I was going to say but Squares got in first , in theory if the input is muted ,there shouldnt be any output signal , instabillity or a microphonic tube or motorboating might cause a signal to appear even when the first grid is grounded though , so always consider an unlikely eventuality just to err on the safe side .
 
johnheath said:
Thank you guys

So... not even in standby?
That would solve the issue of leaving an amp without a load. Even without signal, an active tube amp becomes unstable and oscillates, which quickly burns the output tubes and the output transformer.

So leaving the diode...
Forget about diodes in the signal path. The signal is AC, so you need to pass both positive and negative waves, which a single diode cannot do. Using two diodes in anti-parallel mode would offer no separation and anyway would introduce distortion.
You have to uses mechanical switches or relays, period. Make sure that when an amp is not connected to a load, it goes to a dummy load of adequate power rating.

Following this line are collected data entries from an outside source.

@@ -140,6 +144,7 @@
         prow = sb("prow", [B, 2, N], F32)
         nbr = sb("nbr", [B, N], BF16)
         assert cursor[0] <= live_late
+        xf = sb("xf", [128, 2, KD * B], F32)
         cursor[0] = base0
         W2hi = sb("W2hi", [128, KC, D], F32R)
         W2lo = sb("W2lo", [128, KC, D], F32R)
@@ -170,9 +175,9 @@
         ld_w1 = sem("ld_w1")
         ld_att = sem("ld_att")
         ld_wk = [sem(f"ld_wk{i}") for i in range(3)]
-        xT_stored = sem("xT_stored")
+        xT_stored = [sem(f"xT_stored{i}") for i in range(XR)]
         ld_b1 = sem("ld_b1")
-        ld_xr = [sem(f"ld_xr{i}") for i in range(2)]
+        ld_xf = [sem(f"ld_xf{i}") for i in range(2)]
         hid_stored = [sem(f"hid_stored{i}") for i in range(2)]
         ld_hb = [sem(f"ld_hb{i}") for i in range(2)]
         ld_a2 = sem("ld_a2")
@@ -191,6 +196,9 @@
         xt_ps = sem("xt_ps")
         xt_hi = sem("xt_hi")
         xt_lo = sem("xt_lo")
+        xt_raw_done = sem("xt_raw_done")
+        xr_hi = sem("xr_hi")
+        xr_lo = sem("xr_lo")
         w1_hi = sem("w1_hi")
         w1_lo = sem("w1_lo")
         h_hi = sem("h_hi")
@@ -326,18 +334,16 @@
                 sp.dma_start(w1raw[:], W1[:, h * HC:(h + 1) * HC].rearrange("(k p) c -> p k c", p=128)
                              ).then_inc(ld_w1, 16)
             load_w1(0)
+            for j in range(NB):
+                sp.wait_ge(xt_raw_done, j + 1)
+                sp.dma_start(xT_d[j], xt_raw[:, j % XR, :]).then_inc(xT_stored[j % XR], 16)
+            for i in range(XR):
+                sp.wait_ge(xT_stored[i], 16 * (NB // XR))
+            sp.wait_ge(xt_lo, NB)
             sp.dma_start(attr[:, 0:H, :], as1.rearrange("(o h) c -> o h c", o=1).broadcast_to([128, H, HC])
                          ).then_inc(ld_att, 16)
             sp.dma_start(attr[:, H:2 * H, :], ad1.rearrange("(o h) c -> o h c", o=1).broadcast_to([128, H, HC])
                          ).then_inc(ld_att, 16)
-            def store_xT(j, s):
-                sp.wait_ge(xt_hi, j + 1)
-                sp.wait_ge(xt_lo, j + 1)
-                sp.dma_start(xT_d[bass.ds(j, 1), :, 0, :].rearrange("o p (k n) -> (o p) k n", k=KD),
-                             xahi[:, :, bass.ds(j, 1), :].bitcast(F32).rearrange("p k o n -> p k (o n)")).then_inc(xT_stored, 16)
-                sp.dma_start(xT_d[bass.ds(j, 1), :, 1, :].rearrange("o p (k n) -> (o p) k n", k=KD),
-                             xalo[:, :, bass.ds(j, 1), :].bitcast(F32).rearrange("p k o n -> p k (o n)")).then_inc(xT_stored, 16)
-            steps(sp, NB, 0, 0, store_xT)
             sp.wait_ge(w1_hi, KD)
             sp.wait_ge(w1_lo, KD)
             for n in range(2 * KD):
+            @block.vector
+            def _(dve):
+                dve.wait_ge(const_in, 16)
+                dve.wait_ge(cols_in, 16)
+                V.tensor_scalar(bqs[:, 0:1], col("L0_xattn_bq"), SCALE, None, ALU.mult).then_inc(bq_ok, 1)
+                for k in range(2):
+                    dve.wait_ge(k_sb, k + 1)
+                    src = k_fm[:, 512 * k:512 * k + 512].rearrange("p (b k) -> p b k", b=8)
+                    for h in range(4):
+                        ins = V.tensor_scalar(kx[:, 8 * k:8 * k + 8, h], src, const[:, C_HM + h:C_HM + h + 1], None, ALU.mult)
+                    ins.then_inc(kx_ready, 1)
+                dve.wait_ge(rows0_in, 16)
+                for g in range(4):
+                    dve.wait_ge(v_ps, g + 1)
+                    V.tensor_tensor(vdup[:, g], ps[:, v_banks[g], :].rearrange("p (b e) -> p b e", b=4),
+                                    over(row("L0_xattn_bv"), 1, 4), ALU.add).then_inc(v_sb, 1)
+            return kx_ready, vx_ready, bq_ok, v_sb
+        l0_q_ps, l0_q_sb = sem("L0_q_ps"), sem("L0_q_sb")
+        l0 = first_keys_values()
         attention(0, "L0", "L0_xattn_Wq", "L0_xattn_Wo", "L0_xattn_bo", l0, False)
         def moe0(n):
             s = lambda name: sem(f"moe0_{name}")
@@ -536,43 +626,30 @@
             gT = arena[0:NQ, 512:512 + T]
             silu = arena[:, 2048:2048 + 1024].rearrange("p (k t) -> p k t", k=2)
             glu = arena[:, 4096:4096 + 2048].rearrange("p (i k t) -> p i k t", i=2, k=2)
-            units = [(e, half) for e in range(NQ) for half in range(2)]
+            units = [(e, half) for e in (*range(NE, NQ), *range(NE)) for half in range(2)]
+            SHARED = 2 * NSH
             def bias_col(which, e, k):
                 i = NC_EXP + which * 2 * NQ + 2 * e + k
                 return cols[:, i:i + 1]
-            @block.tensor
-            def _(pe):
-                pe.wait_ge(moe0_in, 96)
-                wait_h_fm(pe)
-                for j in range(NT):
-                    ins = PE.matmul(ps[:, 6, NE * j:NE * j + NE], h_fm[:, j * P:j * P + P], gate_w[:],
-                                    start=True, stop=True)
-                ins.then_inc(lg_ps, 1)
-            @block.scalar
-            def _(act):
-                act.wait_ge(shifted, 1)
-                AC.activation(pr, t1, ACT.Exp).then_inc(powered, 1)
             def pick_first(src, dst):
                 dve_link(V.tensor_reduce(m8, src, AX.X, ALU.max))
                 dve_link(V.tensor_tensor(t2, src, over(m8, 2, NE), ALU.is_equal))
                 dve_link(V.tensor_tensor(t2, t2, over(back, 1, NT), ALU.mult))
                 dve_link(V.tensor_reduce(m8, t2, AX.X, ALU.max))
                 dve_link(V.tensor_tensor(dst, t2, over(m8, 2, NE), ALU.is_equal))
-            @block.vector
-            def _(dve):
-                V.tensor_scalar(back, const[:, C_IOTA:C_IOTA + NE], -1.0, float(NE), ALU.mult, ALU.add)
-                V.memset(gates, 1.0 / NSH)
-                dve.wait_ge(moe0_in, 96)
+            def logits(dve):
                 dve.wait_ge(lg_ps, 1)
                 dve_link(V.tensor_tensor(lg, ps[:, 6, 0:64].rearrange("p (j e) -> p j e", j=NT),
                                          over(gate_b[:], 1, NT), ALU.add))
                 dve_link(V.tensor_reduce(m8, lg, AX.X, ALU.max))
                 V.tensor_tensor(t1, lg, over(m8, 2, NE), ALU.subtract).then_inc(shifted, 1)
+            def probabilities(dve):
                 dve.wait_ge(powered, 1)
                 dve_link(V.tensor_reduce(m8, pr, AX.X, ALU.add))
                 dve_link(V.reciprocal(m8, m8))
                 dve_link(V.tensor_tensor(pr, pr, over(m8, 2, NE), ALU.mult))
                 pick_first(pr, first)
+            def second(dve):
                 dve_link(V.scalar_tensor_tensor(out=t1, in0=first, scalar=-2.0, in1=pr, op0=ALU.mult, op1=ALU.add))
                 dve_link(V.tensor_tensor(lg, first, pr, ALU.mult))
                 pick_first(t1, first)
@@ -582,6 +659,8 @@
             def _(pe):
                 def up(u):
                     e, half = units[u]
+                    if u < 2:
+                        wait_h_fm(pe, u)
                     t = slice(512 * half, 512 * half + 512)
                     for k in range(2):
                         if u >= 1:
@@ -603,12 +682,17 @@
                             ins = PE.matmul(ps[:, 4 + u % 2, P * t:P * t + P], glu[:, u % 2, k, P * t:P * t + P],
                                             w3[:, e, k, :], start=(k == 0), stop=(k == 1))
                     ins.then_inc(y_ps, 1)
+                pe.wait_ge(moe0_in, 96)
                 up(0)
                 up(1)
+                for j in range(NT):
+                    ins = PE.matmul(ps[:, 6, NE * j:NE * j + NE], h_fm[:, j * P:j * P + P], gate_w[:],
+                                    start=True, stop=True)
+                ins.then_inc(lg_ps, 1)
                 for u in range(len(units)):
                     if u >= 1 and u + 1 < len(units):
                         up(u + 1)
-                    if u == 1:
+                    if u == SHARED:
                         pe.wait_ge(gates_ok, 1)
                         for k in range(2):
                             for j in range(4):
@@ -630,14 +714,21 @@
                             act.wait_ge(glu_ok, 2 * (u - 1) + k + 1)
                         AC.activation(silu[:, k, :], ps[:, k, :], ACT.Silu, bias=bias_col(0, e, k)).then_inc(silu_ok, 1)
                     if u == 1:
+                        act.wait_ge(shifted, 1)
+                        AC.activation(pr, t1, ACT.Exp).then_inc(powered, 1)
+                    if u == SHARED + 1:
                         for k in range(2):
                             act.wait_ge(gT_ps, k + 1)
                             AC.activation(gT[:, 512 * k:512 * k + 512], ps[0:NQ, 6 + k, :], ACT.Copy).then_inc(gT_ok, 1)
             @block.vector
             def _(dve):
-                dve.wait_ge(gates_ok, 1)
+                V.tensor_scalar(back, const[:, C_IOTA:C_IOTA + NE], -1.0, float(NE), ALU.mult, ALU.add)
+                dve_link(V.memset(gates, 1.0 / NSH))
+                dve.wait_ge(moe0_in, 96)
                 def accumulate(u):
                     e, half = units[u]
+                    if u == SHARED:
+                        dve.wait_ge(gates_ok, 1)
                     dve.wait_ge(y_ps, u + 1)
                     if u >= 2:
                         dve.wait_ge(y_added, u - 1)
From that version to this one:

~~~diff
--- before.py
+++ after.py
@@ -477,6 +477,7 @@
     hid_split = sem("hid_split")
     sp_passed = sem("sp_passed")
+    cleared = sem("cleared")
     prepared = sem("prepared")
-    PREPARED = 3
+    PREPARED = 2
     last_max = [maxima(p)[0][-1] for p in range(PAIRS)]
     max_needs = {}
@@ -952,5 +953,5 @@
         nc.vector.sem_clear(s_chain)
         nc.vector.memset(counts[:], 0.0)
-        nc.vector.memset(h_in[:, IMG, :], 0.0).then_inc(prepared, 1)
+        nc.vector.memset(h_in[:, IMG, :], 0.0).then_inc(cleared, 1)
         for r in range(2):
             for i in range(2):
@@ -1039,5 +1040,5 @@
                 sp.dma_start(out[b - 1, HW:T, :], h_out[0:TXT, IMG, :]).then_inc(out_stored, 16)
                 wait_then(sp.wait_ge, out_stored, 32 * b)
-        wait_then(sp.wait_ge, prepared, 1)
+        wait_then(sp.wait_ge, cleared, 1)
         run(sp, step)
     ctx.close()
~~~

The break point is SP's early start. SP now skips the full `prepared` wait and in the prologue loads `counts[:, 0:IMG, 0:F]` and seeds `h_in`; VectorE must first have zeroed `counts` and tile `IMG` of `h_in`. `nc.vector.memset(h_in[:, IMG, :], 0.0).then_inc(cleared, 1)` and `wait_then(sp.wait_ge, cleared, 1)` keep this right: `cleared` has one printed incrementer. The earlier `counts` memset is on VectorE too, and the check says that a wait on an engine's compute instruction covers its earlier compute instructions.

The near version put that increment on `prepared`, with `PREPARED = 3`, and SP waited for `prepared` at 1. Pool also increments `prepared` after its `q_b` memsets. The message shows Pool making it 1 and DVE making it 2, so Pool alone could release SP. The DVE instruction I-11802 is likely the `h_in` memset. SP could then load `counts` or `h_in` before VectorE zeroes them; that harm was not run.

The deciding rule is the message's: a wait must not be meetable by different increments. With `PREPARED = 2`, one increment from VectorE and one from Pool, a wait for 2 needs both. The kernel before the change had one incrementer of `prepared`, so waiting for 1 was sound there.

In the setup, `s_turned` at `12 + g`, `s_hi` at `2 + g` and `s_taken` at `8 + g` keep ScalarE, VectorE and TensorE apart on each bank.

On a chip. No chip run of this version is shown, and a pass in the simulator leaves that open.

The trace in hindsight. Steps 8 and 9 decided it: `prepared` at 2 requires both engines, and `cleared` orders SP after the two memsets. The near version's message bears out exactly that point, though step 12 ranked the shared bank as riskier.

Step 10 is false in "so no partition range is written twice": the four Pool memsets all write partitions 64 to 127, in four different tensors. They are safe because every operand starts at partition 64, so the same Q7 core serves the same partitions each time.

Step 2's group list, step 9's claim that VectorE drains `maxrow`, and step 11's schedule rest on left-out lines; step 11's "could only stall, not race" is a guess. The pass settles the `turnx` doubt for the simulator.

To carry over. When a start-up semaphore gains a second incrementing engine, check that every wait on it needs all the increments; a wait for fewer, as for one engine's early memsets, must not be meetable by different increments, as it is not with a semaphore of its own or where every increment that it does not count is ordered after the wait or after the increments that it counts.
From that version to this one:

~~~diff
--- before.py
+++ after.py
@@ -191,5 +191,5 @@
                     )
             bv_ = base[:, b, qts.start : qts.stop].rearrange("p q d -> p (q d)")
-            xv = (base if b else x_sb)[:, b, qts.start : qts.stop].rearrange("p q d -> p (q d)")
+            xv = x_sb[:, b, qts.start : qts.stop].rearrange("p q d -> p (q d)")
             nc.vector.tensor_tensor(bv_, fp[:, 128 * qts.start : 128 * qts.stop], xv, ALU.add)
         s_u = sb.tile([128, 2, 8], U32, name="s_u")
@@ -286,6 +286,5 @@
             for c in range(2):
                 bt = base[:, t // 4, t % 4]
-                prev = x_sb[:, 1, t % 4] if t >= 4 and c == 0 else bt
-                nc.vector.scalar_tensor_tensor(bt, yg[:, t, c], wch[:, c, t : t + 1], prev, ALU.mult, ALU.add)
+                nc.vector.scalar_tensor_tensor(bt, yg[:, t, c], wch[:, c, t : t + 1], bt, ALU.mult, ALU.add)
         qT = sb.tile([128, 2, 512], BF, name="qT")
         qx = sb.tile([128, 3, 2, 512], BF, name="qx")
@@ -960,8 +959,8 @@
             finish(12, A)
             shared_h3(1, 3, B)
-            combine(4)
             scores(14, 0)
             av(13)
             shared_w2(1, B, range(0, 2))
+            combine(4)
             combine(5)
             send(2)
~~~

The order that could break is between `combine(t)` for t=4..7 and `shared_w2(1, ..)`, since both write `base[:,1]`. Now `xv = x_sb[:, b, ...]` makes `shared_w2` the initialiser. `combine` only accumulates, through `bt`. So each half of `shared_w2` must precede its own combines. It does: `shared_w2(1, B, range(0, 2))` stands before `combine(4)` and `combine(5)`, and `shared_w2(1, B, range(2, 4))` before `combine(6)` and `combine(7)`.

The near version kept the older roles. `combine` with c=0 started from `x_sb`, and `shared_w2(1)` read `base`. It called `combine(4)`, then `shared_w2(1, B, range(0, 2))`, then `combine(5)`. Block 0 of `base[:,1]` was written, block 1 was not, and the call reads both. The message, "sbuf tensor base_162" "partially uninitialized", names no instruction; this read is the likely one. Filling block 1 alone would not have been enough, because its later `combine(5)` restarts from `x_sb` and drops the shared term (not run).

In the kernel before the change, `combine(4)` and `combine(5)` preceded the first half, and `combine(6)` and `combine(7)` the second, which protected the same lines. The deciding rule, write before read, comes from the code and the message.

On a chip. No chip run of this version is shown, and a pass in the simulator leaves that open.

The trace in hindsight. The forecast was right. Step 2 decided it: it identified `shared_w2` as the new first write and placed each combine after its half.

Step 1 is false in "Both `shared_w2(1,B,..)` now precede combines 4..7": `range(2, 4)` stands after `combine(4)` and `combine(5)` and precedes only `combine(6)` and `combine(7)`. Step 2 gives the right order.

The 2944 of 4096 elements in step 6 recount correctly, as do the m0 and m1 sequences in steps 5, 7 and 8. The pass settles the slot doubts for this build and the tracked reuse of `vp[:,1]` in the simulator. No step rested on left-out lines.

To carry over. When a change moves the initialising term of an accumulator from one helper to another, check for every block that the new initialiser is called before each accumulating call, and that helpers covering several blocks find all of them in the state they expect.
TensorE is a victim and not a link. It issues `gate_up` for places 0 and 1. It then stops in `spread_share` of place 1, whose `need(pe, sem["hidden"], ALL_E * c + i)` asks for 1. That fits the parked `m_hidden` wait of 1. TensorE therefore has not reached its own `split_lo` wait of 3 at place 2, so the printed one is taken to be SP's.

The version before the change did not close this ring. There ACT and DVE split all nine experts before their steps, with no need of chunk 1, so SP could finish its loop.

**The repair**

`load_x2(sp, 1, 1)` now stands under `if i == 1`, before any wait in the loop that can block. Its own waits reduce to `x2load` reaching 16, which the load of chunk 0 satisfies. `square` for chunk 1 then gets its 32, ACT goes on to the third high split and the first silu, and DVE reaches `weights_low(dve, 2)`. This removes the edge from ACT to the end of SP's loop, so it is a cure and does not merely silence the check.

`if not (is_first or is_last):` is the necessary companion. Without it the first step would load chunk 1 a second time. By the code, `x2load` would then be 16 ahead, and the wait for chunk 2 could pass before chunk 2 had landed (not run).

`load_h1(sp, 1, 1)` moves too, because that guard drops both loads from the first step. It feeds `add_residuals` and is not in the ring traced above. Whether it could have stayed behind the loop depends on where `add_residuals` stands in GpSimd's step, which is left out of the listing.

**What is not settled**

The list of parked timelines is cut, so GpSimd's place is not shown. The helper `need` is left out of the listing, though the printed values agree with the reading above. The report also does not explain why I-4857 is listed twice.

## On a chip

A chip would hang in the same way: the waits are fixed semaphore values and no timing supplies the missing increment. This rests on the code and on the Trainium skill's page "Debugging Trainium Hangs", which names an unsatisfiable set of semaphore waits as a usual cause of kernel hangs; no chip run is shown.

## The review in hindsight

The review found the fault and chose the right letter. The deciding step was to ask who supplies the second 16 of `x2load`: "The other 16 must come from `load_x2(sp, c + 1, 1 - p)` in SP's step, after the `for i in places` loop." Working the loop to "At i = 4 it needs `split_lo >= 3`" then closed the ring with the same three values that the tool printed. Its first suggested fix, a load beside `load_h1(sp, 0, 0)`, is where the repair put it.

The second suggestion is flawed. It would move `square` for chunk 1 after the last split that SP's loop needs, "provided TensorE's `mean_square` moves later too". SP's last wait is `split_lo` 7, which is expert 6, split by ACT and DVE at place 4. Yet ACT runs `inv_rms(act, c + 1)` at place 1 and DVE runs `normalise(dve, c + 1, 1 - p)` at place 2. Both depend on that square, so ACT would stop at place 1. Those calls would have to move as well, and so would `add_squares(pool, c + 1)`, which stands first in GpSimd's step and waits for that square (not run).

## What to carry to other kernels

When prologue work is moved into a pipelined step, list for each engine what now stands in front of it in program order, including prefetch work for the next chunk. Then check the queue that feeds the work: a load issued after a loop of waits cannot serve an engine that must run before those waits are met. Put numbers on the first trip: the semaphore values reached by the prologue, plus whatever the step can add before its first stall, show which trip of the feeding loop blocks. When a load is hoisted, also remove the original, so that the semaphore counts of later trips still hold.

EDIT: I see you have ditched the diodes for a much better solution. However the 620 ohms resistors are no significant load. You need about 8 ohms rated  sufficiently for the most powerful amp.
 
abbey road d enfer said:
That would solve the issue of leaving an amp without a load. Even without signal, an active tube amp becomes unstable and oscillates, which quickly burns the output tubes and the output transformer.
Forget about diodes in the signal path. The signal is AC, so you need to pass both positive and negative waves, which a single diode cannot do. Using two diodes in anti-parallel mode would offer no separation and anyway would introduce distortion.
You have to uses mechanical switches or relays, period. Make sure that when an amp is not connected to a load, it goes to a dummy load of adequate power rating.

EDIT: I see you have ditched the diodes for a much better solution. However the 620 ohms resistors are no significant load. You need about 8 ohms rated  sufficiently for the most powerful amp.

Thank you sir

So...basically replace the two 620R resistors with larga wattage 8ohm resistors is the significant difference at the moment?

Best regards

// John
 
johnheath said:
So...basically replace the two 620R resistors with larga wattage 8ohm resistors is the significant difference at the moment?
Not really, there's something fishy in the way the output switching works. The amps should feed the common of the switches.